0
votes

I am stuck on an Azure Data Lake Analytics challenge, and am looking for assistance.

Issue

I need to load a file from Azure Data Lake that contains about 150m rows of JSON data, stored as an Array of JSON Objects. The file is ~110G in size. When I try to load the file, ADLA appears to hang, giving "0%" progress for hours and no status updates to the algebra.xml or other files.

Searching through online documentation, it appears that ADLA is limited to "a single vertex" for extracting files from storage. This seems odd, but the job graph does consistently say 1 vertex for input nodes. I tried a 32 AU job just in case and that did nothing. I also let a 1 AU job run for about 3.5 hours, and that also did nothing (i.e. never progressed).

Question

Do you know how to enable ADLA to read UTF-8 JSON Array files of large size with millions of member objects?

If so, how?

And, it would be wonderful if the answer uses U-SQL without need for code-behinds. I can do that, but the rest of my team can't and I'm evaluating ADLA "out-of-the-box" capabilities right now.

Many Thanks,

J

ps. Additional Details

I need to use the Array of JSON format due to JsonExtractor, as far as I know (plmk if that is not the case).

I need to use UTF-8 and JSON since my input data contains delimiters, largely due to human entry text fields that online folks "love" to play around with to give us data folks extra things to do :)

The below is the input file format, with special characters removed, since the file is UTF-8 format.

[{'key':'car'},{'key':'bar'},....,{'key':'yar'}]

By load, I mean use the EXTRACT statement with the open source assembly that provides JSONExtractor(). Please Note that the JsonExtractor currently expects an Array of JSON objects (at least it did the last time I looked at the source code).

The below is a code snippet to demonstrate the extract method.

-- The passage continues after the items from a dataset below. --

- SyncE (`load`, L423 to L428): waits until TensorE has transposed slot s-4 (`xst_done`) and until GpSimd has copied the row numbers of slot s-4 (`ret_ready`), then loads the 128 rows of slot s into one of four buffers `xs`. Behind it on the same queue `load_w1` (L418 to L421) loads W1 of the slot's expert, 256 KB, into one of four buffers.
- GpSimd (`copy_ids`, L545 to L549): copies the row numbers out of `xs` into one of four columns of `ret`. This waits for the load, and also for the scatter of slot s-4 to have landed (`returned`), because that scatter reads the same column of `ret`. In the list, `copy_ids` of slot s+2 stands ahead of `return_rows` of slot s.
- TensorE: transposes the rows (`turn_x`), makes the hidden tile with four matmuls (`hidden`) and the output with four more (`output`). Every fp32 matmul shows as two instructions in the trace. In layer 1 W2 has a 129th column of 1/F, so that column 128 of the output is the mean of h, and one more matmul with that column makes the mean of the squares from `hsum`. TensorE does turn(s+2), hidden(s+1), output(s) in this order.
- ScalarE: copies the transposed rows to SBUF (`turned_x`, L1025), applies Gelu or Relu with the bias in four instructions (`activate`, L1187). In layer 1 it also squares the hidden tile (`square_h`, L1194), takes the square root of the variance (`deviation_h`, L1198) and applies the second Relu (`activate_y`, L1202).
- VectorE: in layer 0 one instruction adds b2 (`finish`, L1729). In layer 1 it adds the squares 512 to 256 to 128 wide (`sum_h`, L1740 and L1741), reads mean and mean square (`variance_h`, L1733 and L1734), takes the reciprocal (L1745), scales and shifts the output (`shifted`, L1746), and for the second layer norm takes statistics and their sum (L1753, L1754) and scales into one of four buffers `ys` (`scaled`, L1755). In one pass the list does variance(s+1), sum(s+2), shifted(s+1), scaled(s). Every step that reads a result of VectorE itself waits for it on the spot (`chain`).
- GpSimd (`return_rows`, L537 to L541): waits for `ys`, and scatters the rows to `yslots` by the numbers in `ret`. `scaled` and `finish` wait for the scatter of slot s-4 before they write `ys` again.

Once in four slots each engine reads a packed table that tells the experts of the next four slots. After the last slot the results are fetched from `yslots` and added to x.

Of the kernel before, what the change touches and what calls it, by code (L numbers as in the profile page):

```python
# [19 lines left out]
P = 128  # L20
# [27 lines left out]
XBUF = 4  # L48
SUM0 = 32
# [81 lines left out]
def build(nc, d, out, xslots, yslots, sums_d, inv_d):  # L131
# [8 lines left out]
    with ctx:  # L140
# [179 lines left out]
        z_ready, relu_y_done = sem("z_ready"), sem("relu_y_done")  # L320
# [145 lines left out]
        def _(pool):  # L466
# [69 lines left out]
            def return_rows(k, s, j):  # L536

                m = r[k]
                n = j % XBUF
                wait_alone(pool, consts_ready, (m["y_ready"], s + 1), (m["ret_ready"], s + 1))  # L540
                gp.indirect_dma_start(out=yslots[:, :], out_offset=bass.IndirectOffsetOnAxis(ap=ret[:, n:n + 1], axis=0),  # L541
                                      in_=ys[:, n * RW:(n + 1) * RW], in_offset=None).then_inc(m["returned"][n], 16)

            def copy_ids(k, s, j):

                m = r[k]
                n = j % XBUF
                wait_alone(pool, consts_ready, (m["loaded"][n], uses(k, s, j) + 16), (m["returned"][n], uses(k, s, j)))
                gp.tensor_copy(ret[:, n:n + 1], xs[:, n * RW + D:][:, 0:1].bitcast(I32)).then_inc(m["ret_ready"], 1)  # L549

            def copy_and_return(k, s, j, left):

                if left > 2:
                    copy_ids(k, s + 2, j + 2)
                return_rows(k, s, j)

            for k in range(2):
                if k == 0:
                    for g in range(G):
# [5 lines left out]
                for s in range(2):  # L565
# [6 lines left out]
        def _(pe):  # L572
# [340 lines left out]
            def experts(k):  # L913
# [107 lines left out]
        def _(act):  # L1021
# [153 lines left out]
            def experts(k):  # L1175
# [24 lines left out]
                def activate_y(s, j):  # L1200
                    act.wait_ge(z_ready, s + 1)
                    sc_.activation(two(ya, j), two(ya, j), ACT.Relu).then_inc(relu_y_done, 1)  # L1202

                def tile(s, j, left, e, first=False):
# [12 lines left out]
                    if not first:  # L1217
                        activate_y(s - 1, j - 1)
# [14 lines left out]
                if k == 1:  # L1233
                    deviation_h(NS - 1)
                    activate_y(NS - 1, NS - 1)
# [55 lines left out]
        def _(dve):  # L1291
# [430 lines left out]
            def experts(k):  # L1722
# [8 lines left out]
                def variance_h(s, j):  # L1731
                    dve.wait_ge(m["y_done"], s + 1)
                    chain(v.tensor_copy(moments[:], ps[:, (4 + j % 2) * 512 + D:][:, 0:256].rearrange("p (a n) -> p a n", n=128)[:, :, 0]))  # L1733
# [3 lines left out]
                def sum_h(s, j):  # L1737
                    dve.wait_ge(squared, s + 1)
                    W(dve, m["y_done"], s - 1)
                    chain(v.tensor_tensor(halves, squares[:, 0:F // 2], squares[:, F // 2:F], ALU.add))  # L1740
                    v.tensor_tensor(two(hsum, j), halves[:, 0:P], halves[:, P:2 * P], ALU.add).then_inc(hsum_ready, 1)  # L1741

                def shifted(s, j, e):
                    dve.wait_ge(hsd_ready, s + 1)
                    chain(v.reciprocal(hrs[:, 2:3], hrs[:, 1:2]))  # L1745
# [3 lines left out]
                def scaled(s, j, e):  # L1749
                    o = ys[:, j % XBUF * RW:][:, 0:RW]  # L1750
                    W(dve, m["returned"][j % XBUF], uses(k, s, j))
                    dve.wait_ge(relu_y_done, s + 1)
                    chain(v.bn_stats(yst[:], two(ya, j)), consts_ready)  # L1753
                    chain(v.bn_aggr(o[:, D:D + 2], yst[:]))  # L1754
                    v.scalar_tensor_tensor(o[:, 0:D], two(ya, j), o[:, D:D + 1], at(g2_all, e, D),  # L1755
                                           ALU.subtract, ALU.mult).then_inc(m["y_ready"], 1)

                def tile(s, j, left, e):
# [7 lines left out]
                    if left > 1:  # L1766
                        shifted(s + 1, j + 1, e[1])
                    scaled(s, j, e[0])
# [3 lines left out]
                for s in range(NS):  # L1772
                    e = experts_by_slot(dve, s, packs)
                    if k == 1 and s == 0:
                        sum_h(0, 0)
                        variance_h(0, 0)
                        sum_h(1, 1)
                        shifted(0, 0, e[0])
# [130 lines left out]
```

#...The below assumes the assembly is loaded to a database named [SOMEDB]

USE DATABASE [SOMEDB];

REFERENCE ASSEMBLY [SOMEDB].[Newtonsoft.Json]; 
REFERENCE ASSEMBLY [SOMEDB].[Microsoft.Analytics.Samples.Formats];  

USING Microsoft.Analytics.Samples.Formats.Json; 

@input_dataset = EXTRACT
                   [ThereAreManyMoreColumnsThanThis]  decimal?
                  ,[HundredsOfColumns]                string
                  ,[YouGetTheIdea]                    DateTime
  FROM '/a/file/path/where/file/resides.json' 
  USING new JsonExtractor()

#...Other stuff
1

1 Answers

2
votes

Given the size of your JSON document, the example extractor is not designed for your use case. Here are some suggestions:

  1. Change the input format from an array to a sequence of row-delineated JSON documents. Assuming each row/document is less than 4MB, you can parallelize the extraction.

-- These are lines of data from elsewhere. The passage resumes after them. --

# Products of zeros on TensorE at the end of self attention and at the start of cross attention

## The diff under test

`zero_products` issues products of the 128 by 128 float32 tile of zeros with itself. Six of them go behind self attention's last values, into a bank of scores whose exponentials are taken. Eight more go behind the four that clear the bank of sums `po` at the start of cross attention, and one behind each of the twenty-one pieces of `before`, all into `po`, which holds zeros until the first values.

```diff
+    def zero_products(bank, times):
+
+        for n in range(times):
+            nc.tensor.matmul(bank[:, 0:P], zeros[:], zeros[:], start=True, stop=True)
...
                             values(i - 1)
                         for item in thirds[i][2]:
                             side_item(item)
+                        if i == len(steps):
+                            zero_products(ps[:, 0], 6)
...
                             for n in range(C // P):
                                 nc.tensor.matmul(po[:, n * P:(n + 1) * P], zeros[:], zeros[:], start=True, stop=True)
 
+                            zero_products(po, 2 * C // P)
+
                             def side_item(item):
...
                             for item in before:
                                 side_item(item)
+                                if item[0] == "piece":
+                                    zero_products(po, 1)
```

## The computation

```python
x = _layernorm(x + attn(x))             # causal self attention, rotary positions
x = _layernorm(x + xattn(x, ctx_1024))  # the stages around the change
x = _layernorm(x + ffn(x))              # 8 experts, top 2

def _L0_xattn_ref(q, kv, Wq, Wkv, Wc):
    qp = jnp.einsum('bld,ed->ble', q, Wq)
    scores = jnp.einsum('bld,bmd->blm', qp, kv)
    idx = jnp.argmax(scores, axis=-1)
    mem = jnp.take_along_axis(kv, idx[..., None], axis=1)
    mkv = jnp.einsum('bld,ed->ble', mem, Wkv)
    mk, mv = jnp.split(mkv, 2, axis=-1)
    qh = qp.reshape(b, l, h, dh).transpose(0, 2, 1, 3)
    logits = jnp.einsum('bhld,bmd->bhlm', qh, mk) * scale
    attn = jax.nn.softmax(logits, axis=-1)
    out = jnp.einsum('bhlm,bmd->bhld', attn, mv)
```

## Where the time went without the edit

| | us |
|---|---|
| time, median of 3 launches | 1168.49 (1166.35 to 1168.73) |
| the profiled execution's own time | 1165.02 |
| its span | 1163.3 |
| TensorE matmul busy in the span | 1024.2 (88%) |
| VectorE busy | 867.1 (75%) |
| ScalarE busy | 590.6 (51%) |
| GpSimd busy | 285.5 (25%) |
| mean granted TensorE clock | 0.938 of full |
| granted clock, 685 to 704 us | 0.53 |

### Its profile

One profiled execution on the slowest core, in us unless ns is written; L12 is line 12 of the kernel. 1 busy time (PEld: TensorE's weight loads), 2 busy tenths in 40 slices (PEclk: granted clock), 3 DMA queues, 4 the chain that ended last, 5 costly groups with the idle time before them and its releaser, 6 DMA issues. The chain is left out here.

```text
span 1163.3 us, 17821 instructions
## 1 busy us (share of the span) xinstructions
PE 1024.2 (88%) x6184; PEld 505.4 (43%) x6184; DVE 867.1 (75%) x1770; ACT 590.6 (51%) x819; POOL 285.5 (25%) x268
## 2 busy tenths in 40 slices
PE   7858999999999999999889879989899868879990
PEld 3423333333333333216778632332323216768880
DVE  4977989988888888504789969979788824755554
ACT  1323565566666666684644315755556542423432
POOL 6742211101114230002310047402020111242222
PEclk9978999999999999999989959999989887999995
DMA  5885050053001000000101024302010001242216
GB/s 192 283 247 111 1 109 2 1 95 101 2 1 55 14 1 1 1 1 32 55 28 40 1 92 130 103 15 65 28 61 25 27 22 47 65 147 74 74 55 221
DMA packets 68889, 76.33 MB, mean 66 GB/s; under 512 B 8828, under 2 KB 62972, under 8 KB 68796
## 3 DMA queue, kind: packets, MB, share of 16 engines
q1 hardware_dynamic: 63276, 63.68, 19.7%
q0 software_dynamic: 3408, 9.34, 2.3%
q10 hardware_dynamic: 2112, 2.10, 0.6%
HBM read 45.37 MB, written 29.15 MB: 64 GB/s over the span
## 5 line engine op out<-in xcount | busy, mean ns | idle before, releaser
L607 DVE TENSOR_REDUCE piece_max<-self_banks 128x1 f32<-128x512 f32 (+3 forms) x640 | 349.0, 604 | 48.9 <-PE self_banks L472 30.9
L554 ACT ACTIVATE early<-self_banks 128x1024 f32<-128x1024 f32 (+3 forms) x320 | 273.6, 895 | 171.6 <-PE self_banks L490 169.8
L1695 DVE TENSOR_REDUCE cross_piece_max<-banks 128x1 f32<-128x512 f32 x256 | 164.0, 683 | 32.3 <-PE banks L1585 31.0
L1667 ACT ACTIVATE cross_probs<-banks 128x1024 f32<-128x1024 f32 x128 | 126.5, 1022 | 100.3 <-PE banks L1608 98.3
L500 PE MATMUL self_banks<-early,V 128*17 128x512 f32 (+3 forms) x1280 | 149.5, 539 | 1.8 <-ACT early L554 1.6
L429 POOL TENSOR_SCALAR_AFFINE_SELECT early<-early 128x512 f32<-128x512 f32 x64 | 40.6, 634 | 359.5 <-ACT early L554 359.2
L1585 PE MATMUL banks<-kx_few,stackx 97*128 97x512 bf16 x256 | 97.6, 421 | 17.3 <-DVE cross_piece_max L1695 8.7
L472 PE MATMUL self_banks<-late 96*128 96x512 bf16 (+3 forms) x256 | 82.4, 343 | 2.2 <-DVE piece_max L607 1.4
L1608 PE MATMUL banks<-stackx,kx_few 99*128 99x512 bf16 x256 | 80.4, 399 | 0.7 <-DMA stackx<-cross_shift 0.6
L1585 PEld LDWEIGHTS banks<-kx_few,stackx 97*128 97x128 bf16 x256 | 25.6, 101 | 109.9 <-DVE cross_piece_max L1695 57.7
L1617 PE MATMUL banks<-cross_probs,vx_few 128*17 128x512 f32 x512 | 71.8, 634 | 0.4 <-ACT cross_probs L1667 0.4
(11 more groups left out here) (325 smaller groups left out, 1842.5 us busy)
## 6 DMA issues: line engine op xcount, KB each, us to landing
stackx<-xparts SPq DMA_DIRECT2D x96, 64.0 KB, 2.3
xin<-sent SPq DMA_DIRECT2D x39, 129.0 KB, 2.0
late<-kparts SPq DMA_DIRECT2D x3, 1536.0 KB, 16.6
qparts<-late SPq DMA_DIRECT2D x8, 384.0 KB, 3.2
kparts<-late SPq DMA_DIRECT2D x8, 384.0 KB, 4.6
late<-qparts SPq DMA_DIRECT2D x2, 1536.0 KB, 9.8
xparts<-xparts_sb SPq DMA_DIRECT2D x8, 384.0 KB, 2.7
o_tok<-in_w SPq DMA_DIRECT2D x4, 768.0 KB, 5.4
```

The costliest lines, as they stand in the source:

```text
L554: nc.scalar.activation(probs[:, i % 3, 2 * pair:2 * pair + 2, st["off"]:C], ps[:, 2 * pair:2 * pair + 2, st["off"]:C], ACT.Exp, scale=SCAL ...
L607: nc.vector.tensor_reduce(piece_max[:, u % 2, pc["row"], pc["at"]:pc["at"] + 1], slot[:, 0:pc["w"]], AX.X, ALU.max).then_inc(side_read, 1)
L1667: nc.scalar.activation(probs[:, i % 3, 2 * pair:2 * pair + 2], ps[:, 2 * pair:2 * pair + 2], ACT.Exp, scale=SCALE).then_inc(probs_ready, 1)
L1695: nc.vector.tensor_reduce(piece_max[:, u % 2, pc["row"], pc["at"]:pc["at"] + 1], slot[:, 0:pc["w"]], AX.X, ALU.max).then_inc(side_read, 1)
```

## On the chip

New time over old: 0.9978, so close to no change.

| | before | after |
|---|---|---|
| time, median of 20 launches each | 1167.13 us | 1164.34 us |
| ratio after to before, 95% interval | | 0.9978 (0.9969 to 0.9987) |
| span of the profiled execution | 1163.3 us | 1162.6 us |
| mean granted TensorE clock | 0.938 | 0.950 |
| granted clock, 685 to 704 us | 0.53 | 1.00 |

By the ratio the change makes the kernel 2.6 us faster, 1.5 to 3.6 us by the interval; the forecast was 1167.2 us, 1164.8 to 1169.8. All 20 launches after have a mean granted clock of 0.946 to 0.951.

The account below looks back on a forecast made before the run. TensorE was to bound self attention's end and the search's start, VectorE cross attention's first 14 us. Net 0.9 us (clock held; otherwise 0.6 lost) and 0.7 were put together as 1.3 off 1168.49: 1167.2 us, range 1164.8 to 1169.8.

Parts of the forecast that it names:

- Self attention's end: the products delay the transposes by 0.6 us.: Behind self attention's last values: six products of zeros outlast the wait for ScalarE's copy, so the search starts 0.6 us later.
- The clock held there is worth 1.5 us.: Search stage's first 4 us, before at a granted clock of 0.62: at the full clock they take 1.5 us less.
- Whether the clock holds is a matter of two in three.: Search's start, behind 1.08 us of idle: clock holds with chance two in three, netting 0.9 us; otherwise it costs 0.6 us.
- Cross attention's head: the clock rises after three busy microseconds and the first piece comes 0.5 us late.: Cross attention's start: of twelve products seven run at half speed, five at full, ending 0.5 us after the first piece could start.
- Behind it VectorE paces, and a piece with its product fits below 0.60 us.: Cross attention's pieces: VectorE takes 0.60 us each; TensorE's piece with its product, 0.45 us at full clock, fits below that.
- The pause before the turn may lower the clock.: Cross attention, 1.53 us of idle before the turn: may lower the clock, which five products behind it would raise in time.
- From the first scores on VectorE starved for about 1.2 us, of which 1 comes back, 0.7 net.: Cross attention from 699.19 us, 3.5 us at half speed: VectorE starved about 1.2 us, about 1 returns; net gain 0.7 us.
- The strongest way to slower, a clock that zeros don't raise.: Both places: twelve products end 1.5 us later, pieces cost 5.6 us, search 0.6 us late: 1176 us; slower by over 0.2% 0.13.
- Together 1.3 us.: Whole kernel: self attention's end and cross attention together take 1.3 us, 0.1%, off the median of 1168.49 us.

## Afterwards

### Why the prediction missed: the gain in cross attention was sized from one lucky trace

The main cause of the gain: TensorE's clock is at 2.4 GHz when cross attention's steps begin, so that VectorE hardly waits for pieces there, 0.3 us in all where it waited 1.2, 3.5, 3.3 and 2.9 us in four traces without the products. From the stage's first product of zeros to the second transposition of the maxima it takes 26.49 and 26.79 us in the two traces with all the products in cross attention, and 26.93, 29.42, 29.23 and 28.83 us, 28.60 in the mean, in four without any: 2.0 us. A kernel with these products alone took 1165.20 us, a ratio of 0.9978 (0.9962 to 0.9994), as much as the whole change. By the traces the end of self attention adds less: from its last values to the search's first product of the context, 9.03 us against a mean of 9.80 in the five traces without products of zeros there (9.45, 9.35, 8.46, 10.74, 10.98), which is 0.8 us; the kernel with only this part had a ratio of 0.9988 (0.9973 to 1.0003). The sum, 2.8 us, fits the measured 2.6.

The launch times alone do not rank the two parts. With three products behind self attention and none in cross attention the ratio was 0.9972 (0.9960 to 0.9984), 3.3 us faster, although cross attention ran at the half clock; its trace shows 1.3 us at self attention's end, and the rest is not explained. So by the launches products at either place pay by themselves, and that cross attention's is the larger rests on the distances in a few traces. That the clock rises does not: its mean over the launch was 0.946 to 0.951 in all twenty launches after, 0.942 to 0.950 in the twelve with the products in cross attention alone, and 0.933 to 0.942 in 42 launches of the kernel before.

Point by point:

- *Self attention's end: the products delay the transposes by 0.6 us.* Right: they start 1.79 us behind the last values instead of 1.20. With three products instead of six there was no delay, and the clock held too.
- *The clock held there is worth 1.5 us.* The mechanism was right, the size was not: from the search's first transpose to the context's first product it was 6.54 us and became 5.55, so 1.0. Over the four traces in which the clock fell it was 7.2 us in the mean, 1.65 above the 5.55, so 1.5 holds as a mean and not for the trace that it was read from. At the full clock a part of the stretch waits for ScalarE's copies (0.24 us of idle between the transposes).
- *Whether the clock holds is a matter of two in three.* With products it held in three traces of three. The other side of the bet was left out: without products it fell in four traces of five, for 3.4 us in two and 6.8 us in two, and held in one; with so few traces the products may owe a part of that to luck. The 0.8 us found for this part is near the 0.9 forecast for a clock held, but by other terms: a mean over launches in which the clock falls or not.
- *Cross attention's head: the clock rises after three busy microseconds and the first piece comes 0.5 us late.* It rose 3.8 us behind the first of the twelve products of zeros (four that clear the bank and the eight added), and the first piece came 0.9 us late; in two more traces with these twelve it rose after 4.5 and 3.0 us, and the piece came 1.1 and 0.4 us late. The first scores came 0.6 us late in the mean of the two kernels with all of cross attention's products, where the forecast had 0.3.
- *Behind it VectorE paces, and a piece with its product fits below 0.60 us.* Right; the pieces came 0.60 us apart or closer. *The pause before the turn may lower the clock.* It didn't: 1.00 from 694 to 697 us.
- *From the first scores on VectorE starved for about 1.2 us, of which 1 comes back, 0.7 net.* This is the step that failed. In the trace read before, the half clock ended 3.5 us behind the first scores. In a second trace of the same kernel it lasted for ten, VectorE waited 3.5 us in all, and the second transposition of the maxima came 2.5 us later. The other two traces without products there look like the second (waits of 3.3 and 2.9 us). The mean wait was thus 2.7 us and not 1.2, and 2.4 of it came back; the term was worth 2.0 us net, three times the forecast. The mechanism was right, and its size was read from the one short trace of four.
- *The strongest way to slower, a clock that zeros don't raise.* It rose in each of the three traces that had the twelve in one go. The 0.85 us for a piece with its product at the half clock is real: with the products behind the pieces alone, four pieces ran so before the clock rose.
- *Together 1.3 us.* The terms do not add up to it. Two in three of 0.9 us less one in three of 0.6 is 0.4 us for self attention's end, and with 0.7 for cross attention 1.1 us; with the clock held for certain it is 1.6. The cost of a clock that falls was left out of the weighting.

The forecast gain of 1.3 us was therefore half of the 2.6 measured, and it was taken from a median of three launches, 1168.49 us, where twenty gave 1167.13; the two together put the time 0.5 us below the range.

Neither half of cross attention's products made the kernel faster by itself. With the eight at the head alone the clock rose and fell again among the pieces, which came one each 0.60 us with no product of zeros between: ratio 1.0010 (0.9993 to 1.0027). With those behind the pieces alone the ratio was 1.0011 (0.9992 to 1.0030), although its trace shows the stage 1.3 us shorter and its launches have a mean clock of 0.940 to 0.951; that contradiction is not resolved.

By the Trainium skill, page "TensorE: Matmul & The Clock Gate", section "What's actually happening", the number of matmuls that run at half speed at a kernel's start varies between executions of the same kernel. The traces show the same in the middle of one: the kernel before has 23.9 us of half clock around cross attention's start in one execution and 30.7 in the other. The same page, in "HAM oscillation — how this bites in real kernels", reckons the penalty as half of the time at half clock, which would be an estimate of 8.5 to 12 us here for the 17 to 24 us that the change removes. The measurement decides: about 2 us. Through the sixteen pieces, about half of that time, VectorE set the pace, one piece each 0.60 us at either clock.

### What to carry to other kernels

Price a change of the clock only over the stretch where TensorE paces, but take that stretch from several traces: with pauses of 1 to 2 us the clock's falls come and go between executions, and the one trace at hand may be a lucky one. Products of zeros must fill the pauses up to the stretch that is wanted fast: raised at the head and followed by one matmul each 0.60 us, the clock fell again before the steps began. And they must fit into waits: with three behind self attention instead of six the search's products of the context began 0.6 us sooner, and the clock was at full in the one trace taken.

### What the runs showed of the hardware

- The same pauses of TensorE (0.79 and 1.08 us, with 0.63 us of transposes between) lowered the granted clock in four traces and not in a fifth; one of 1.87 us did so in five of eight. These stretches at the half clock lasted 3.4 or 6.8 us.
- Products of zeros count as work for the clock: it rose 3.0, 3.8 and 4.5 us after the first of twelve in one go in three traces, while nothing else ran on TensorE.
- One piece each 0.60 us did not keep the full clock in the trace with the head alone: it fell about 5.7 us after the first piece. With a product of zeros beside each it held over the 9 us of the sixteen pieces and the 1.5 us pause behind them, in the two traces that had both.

  2. Split your JSON array into smaller arrays in many files.

  3. Write your own custom extractor. Assuming you can identify each top element in your array, you could possibly even implement a parallel extractor (although that is going to be an advanced topic, since you need to handle the first and last parts of the file specially and make sure that you can handle the case where your end of element does not align with the extent boundary, similar to what the built-in Text Extractors do). In this case, make sure that you use the reader interface of your JSON parser instead of loading the document all into memory.